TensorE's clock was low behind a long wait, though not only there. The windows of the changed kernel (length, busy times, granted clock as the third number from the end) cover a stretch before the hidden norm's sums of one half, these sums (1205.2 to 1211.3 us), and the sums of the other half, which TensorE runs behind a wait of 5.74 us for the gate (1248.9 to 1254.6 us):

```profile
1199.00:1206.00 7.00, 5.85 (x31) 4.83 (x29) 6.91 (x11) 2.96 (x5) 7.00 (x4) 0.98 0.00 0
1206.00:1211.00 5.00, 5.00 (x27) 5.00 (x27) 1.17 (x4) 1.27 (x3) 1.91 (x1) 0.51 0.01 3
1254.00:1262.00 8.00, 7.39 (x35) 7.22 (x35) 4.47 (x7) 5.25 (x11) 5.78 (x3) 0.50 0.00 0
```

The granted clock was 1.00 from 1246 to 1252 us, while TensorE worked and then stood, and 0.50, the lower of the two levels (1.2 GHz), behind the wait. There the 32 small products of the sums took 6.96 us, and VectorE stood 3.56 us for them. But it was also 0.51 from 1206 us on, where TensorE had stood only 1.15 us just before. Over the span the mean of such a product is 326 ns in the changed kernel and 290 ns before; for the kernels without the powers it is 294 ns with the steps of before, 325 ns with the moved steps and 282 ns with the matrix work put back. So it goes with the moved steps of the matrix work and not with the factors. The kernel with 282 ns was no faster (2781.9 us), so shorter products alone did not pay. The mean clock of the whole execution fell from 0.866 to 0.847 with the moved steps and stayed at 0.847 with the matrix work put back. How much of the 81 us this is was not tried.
· · · ·
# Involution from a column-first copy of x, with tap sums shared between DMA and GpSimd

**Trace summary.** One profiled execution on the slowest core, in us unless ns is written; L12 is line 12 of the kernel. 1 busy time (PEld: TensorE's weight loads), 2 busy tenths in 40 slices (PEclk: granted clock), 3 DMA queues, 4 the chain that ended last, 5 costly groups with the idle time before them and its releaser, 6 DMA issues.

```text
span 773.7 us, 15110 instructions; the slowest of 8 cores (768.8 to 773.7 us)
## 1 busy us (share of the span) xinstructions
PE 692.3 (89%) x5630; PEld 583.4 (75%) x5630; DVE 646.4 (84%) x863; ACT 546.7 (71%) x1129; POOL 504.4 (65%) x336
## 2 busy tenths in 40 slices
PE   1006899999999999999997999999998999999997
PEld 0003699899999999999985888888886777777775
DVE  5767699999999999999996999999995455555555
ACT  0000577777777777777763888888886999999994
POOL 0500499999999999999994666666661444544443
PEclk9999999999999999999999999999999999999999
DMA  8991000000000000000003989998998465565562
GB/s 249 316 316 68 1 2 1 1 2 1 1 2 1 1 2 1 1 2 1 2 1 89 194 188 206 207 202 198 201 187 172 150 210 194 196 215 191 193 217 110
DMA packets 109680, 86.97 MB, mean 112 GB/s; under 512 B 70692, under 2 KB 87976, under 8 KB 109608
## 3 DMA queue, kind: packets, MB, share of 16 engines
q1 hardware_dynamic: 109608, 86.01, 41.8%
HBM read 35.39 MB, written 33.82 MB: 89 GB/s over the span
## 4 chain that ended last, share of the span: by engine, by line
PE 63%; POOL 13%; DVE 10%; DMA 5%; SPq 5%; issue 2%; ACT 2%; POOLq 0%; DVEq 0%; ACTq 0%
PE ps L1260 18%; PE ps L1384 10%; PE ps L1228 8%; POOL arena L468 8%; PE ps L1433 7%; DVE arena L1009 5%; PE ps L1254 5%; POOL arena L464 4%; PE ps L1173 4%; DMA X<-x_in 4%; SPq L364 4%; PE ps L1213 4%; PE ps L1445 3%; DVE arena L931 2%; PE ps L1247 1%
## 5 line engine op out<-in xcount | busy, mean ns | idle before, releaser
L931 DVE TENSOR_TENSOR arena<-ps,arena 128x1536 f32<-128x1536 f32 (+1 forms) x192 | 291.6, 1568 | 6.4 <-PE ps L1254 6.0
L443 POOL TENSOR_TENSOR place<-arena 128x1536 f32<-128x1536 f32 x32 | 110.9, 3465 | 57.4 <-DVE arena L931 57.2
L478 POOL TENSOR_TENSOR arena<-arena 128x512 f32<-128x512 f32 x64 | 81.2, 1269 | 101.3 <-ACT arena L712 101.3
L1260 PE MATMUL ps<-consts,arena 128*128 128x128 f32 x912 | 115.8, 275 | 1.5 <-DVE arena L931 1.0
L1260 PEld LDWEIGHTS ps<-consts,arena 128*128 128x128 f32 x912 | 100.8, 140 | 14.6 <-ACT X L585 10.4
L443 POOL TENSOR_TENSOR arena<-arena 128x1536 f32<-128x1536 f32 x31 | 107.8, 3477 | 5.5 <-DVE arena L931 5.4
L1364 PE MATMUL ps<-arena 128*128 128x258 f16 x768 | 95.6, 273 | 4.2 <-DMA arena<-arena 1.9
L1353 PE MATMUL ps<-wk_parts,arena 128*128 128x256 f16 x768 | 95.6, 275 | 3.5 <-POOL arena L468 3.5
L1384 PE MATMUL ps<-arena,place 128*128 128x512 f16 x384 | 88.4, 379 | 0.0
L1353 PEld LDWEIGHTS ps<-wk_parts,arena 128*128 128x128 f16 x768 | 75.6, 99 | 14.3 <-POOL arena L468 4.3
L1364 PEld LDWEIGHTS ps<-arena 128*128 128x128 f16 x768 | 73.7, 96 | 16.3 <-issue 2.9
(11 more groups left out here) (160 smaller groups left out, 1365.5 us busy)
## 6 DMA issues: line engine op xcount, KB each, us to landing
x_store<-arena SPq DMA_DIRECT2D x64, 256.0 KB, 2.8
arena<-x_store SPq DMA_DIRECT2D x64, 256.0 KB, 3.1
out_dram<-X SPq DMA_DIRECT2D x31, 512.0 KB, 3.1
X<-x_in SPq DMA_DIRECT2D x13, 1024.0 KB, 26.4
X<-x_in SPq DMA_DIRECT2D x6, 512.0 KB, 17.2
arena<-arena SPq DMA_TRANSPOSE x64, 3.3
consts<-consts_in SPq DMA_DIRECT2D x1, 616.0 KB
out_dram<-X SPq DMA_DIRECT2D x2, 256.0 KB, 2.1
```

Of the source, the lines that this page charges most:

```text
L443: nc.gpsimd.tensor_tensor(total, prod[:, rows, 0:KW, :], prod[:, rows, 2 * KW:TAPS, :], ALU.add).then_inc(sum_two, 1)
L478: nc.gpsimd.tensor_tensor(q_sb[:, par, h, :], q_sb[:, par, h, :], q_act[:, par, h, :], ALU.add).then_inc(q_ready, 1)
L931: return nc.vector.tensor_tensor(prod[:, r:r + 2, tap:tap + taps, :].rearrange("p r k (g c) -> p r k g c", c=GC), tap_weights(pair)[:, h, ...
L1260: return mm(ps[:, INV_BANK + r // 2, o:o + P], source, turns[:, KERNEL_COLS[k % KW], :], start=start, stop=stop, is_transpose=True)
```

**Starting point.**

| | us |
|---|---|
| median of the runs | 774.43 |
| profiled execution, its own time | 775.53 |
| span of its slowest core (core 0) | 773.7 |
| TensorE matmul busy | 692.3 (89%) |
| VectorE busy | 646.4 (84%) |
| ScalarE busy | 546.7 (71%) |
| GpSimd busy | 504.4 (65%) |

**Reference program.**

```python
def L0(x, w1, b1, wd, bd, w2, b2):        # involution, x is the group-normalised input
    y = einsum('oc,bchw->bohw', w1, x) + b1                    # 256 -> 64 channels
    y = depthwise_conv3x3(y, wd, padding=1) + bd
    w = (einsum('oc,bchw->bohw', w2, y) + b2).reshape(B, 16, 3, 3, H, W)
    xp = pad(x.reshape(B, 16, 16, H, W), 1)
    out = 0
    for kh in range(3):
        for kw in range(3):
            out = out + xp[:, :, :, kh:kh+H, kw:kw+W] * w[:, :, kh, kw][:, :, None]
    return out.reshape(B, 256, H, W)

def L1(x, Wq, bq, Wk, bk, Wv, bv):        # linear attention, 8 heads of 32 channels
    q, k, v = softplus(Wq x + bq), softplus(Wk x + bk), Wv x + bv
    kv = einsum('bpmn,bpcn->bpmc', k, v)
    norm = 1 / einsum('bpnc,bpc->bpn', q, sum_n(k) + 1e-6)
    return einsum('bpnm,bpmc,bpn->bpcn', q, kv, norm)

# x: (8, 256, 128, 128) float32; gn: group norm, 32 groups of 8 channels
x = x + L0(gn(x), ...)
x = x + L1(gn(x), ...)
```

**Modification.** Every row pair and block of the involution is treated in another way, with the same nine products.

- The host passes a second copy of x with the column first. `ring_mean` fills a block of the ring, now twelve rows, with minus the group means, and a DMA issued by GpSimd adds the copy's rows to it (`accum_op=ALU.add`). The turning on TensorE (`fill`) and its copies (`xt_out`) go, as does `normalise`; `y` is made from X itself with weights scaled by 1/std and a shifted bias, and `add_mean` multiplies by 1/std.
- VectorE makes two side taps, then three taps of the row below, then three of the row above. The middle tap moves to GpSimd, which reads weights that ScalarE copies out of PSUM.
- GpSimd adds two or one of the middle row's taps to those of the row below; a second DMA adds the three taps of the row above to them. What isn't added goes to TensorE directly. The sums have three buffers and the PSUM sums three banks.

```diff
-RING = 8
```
· · · ·
**TASK GOAL:**
What lines in the material above hold the string "second"? List them.

**TASK RESULT:**
- The host passes a second copy of x with the column first. `ring_mean` fills a block of the ring, now twelve rows, with minus the group means, and a DMA issued by GpSimd adds the copy's rows to it (`accum_op=ALU.add`). The turning on TensorE (`fill`) and its copies (`xt_out`) go, as does `normalise`; `y` is made from X itself with weights scaled by 1/std and a shifted bias, and `add_mean` multiplies by 1/std.
- GpSimd adds two or one of the middle row's taps to those of the row below; a second DMA adds the three taps of the row above to them. What isn't added goes to TensorE directly. The sums have three buffers and the PSUM sums three banks.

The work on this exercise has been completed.